Tailors at work in the bazaar
I jostled my way through the crowd and, of course, ended up buying more fabric and ordering some more custom-made clothing.  
I chose the fabric and they stitched up this tunic.
Being in this hive of activity was so stimulating that I temporarily lost my bearings when I exited the bazaar.  I rushed around in the dark for several minutes, trying to find our group, before Jaisingh rescued me and we were able to continue our auto-rickshaw tour.  After stopping at a street-side stand for some delicious warm masala (spiced) milk, we made our way to a popular street food stand.  We watched the cooking of kebabs, breads, and vegetable mixtures, and then sat down for a very authentic and satisfying snack, which served as dinner.  I must say that Madurai certainly lived up to its reputation as the city that never sleeps. 
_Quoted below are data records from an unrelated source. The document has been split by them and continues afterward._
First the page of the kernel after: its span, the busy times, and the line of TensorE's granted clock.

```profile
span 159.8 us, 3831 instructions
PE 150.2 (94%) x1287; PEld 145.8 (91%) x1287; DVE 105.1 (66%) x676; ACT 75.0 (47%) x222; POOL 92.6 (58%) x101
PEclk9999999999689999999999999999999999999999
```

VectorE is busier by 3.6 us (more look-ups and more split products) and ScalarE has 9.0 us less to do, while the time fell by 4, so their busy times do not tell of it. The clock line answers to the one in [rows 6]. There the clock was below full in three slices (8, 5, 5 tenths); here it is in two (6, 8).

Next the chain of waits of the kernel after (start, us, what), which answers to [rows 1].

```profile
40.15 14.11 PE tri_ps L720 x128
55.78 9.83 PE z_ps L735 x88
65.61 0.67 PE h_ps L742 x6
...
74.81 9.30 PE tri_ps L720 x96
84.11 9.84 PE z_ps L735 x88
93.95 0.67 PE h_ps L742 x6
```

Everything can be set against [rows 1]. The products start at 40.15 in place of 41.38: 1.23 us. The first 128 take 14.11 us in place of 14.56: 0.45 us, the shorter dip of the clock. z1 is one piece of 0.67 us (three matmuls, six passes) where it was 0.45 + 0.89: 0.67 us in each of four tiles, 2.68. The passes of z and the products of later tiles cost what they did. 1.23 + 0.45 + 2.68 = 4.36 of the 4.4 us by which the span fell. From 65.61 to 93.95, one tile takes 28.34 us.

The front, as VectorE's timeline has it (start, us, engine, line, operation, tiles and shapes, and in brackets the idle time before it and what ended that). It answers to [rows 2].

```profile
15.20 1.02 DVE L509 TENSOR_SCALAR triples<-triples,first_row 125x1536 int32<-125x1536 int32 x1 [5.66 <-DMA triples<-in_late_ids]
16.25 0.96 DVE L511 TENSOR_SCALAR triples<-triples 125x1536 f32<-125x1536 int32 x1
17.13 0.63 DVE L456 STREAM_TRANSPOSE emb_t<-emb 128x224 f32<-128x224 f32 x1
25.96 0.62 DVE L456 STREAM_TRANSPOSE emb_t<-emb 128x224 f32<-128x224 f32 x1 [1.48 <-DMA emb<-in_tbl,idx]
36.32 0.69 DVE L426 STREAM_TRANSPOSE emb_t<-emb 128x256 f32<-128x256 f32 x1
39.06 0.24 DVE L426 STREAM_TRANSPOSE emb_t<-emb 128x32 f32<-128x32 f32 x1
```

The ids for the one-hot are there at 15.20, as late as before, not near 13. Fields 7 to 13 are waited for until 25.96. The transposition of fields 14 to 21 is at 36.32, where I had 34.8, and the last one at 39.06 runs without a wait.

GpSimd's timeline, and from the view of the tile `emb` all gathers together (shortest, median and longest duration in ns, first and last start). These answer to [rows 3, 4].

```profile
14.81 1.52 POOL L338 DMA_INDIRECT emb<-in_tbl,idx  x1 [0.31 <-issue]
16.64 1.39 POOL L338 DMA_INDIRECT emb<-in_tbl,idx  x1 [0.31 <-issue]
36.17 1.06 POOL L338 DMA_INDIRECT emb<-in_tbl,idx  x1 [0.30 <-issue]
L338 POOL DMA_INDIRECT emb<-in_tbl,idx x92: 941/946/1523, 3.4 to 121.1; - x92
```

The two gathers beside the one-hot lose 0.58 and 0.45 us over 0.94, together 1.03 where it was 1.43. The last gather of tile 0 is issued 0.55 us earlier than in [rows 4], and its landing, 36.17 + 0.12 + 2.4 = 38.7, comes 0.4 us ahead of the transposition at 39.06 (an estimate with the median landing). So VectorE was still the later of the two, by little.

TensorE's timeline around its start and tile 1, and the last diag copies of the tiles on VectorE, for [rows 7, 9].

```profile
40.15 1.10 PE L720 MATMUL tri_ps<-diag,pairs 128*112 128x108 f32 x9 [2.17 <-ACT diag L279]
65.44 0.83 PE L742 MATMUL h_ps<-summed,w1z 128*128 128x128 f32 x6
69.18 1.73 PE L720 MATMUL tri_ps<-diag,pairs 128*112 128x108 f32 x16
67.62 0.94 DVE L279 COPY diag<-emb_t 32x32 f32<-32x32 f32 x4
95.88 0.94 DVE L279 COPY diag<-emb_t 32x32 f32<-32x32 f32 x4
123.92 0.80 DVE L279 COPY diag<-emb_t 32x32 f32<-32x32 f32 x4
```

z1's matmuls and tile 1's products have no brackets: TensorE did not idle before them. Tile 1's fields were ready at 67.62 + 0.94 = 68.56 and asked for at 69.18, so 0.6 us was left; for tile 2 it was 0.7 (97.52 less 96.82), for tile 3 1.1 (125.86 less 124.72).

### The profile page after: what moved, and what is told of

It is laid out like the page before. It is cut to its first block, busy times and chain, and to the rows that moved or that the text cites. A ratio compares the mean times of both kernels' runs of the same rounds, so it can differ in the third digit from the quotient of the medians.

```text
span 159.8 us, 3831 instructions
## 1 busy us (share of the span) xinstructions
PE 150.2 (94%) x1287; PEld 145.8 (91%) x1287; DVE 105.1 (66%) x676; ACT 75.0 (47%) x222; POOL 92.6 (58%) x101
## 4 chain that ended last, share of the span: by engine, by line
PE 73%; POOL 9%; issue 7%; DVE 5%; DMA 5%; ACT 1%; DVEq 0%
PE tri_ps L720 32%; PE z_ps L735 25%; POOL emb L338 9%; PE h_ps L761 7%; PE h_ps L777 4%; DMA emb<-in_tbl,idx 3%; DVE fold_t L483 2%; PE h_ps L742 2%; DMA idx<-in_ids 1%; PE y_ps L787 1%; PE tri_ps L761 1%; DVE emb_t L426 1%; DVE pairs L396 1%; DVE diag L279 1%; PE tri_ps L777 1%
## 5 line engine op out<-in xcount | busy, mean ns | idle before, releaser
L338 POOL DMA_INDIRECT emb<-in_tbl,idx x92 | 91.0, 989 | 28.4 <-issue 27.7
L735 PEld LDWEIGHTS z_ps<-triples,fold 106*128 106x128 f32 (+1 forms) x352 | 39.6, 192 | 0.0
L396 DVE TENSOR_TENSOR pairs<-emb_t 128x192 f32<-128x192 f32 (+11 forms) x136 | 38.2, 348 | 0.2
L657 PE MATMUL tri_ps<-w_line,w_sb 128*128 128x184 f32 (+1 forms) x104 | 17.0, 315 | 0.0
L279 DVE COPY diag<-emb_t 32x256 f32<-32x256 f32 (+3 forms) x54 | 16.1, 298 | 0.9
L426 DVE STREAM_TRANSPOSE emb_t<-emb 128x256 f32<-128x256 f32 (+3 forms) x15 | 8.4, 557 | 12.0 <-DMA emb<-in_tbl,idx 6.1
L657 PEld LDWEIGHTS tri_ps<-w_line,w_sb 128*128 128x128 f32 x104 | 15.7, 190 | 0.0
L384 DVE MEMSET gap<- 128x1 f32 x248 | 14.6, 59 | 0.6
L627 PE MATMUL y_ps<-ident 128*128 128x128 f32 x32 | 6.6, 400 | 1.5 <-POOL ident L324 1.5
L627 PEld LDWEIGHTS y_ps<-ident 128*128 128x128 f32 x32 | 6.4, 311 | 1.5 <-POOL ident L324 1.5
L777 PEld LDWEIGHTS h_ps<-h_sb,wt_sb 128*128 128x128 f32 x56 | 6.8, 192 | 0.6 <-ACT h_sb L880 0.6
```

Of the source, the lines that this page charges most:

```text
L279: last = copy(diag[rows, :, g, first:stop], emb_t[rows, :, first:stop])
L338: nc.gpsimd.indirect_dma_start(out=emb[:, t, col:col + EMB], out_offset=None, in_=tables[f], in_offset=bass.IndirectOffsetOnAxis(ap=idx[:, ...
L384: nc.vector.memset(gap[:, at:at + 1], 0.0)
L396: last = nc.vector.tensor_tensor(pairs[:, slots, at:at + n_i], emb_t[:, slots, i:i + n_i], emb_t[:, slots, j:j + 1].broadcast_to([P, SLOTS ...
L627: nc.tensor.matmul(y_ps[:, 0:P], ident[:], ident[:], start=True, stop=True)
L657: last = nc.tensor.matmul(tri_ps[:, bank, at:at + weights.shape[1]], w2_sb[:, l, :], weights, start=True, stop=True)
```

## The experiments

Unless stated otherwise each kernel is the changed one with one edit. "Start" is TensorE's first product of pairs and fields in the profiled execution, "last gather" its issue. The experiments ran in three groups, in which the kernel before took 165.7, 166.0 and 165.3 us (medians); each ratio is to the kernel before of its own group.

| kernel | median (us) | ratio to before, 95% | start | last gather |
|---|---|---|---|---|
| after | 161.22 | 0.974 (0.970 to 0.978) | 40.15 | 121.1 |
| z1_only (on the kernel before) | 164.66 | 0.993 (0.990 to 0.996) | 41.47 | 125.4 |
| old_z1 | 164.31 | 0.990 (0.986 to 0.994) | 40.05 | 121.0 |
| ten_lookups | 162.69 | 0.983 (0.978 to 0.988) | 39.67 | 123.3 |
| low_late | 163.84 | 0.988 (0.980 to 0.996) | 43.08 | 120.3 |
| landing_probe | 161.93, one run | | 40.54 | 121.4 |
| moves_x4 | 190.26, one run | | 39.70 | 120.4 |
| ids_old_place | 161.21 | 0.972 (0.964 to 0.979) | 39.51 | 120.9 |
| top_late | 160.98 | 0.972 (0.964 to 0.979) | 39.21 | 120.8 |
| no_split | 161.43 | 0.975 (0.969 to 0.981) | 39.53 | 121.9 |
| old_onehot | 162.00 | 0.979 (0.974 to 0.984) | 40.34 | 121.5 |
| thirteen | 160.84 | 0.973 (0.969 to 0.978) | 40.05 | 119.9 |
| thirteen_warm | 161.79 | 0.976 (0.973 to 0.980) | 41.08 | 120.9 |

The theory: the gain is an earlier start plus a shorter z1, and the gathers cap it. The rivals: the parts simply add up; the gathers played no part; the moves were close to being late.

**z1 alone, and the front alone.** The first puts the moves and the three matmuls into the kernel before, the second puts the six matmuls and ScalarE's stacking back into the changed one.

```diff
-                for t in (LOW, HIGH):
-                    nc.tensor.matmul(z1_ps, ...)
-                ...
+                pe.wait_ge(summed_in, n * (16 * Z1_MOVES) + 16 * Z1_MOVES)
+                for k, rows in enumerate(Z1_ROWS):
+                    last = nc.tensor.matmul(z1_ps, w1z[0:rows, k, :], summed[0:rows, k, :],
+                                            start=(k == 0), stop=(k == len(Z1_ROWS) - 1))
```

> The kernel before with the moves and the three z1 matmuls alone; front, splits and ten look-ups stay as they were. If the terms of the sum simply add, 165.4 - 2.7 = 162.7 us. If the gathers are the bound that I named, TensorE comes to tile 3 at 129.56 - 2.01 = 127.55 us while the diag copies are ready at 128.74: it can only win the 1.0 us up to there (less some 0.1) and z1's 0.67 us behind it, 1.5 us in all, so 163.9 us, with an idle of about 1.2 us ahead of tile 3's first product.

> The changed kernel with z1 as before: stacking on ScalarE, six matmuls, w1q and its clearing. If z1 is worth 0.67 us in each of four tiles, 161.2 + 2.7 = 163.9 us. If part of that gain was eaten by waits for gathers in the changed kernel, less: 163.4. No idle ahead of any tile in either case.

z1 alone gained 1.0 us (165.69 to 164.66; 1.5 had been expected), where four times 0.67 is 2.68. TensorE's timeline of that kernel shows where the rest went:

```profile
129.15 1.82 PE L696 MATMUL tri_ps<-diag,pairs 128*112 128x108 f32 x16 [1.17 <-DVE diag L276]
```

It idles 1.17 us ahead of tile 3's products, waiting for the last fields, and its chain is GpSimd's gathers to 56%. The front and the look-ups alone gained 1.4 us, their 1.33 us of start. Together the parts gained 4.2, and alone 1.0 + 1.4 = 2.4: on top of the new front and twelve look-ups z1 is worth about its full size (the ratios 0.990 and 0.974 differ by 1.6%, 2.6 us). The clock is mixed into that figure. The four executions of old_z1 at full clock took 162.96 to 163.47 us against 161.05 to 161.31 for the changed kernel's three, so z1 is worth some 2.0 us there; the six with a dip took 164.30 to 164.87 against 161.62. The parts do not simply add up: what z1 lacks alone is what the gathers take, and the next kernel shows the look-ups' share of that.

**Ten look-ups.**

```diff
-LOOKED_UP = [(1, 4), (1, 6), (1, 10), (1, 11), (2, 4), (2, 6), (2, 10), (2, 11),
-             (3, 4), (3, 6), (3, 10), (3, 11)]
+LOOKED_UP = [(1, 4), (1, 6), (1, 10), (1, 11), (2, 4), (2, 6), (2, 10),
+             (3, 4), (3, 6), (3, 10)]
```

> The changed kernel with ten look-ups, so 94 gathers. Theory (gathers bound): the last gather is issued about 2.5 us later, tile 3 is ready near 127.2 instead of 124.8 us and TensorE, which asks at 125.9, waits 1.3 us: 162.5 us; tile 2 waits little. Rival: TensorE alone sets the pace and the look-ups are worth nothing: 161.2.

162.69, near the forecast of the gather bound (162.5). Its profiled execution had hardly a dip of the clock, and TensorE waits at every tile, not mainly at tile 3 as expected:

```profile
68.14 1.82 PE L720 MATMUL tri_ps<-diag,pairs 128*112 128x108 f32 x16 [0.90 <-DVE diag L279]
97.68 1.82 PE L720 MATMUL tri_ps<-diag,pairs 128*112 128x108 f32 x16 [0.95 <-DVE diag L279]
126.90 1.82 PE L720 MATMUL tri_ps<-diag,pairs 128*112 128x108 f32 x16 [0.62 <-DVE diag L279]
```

Piping hot masala buffalo milk

Food being prepared on the street

Cooking parathas on the street

Enjoying an evening snack with fellow travelers (photo credit: Becky Hanks) 
I woke bright and early the next morning to the sounds of peacocks (they sound like angry cats) and squirrels (Indian squirrels look like a cross between a chipmunk and a squirrel and they make a bird-like chirping sound).  After another wonderful Indian breakfast, we set off to see Madurai by day.  We starting with a harrowing auto-rickshaw ride through the streets of the city (the usual near-collisions) before we reached the city’s most famous attraction, the Sri Meenakshi Temple.  The temple’s four tall gopurams, or towers, serve as gateways to the temple complex.  As you can see, they are covered with multiple tiers of colorful sculpture.  According to Jaisingh, the temple complex incorporates over 333 million works of sculpture.  While the temple interior dates to the 12th century, the towers were built during the 17th century. 

The East Tower of the Sri Meenakshi Temple

The North Tower of the temple
The temple is devoted to the goddess Meenakshi, a form of Shiva’s consort Parvati.  Sri Meenakshi Temple is a popular site for weddings because this is supposedly where Parvati married Shiva.  In fact, we saw several splendidly dressed wedding parties during our visit.  The temple also attracts many “men in black,” i.e. male pilgrims of the Shaivite (Shiva-worshipping) sect, identifiable by their black dhotis.  As usual, the interior was a scene of bright lights, vividly painted designs, and vendors selling flowers.  We walked through hallways of beautiful carvings, and past shrines and free-standing sculptures, stopping frequently to talk to Indian visitors who were curious about these westerners in their midst.
A wedding party at the Sri Meenakshi Temple

Inside the entrance to the temple



Our next stop was the Thirumalai Naick Palace, built by 17th century ruler Thirumalai Nayak.  Only part of what was once a large complex remains.  The palace was designed by an Italian architect and shows the influence of traditional Dravidian, Islamic, and Italian architectural styles.
The courtyard of the palace is used for concerts and special events


Making a fashion statement with saree and baseball cap at the palace
One of the splendid rooms at the palace
We had a brief break from touring for lunch and an hour of recovery time at the hotel before setting out for a late afternoon visit to a typical residential neighborhood.  Traveling by bicycle rickshaw, we made our way through small lanes that were impassable by auto-rickshaws.  Below are some scenes from our ride through the neighborhood.






Everywhere we went, we attracted attention.  Small children ran after us, waving, and even the older people peered at us from their doorways.  As the sun was setting, we made a stop at the local Sufi Muslim mosque and watched as Muslim worshippers lit oil lamps identical to those used by worshippers in Hindu temples.  It was heartening to hear from Jaisingh that Muslims and Hindus have lived peacefully together in Madurai, and in Tamil Nadu in general, for centuries.  Over the years, they have borrowed customs from each other and they continue to celebrate festivals together to this day. 


A small Hindu shrine 
Worshippers at the Sufi mosque
It was a fine way to end our last evening in Tamil Nadu.  The next morning we would be traveling west to the neighboring state of Kerala.